Photo-Hall-effect study of excitation and recombination in Fe-doped GaN

Abstract

The photo-Hall-effect was applied to the study of electron dynamics in semi-insulating Fe-doped GaN. High-powered light-emitting diodes of wavelengths λ = 940, 536, 449, 402, and 365 nm were used to excite steady-state free-electron volume concentrations Δn = 105–108 cm−3, depending on λ and intensity I0. Electron lifetime τ was determined from the energy E dependence of the excited sheet electron concentration Δns through the relationship Δns = I0τA(E), where the absorbance A(E) is a known function of sample thickness d and absorption coefficient α, and the energy dependence of α is taken from a theory of deep-center photoionization.
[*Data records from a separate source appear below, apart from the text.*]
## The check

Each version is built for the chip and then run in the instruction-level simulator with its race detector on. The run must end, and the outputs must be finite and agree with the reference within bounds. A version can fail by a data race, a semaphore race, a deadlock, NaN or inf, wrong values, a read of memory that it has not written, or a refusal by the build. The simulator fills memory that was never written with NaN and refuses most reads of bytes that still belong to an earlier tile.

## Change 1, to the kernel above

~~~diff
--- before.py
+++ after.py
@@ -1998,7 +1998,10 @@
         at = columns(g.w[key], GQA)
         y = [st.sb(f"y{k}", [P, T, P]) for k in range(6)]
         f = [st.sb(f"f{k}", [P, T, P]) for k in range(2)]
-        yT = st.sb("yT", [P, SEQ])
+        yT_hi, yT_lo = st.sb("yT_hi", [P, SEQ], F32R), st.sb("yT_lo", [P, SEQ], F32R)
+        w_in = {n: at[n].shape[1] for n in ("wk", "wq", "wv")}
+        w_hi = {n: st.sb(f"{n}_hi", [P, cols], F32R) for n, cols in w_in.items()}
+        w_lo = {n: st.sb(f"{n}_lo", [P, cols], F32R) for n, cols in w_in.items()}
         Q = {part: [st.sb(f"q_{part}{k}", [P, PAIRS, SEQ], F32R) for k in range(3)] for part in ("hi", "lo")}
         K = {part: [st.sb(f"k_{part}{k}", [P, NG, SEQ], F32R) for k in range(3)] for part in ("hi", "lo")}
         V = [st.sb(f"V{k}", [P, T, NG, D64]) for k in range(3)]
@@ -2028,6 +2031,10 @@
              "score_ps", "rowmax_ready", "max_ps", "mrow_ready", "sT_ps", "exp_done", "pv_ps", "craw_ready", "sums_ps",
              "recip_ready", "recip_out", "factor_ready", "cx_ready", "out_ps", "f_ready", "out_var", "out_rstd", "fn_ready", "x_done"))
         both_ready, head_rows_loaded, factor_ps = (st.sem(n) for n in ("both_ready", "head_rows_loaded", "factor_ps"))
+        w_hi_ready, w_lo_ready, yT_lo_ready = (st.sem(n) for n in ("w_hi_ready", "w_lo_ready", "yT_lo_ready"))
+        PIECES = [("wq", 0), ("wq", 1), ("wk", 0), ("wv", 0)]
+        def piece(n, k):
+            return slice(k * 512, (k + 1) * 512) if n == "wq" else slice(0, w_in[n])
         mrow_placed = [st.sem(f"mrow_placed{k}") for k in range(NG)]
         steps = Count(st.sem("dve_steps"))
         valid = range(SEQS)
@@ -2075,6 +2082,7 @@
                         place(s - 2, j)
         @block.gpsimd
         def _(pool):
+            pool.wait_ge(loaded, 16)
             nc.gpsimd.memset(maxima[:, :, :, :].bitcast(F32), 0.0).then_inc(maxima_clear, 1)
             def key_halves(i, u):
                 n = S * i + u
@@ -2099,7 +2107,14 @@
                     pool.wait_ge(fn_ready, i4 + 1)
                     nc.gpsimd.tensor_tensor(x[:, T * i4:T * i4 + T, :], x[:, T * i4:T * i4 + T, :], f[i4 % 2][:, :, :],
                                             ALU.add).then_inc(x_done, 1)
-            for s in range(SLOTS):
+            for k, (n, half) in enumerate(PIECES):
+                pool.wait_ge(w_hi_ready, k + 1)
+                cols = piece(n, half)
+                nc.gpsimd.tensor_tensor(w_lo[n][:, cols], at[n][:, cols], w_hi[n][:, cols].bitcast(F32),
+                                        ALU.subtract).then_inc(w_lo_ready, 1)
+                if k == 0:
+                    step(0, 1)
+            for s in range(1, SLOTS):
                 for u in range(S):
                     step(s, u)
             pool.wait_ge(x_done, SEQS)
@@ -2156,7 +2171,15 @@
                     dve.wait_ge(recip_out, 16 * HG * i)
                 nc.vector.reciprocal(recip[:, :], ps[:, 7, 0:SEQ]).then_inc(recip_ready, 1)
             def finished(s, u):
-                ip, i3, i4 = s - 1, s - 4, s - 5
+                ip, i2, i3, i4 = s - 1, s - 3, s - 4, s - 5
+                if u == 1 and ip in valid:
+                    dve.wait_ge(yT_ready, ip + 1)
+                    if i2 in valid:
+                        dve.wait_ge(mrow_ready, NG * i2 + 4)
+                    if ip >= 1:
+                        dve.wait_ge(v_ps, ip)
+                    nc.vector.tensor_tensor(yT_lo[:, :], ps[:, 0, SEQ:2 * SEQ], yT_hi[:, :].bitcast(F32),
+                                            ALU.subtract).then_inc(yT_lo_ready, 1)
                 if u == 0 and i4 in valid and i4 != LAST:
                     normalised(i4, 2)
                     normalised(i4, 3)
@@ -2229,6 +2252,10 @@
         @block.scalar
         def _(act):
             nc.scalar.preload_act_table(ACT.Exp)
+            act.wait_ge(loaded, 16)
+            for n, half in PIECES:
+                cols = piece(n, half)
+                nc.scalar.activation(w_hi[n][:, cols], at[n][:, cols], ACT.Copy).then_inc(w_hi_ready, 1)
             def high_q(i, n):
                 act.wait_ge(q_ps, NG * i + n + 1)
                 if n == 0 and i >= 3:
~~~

The major sample impurities were Fe, Si, and C, with [Fe] ≫ [Si] and [C]. Fitted lifetimes τ ranged from 15 to 170 ps, depending on [Fe]. It was found that Δns ∝ I0 for [Si] > [C] and ∝ I01/2 for [Si] < [C]; the latter dependence arises possibly from self-compensation of neutral C impurities by N-vacancy donors. For [Si] > [C], some of the neutral Fe3+ is converted to Fe2+ with ground state Fe2+(5E) and excited state Fe2+(5T2); a fit of n vs. temperature T over the range of 290–325 K in the dark establishes E5E with respect to the conduction band: ECB – E5E = 0.564 eV − β5ET, where β5E = 3.6 × 10−4 eV/K. At room temperature, 294 K, ECB – E5E = 0.46 eV and ECB – E5T2 = 0.07 eV.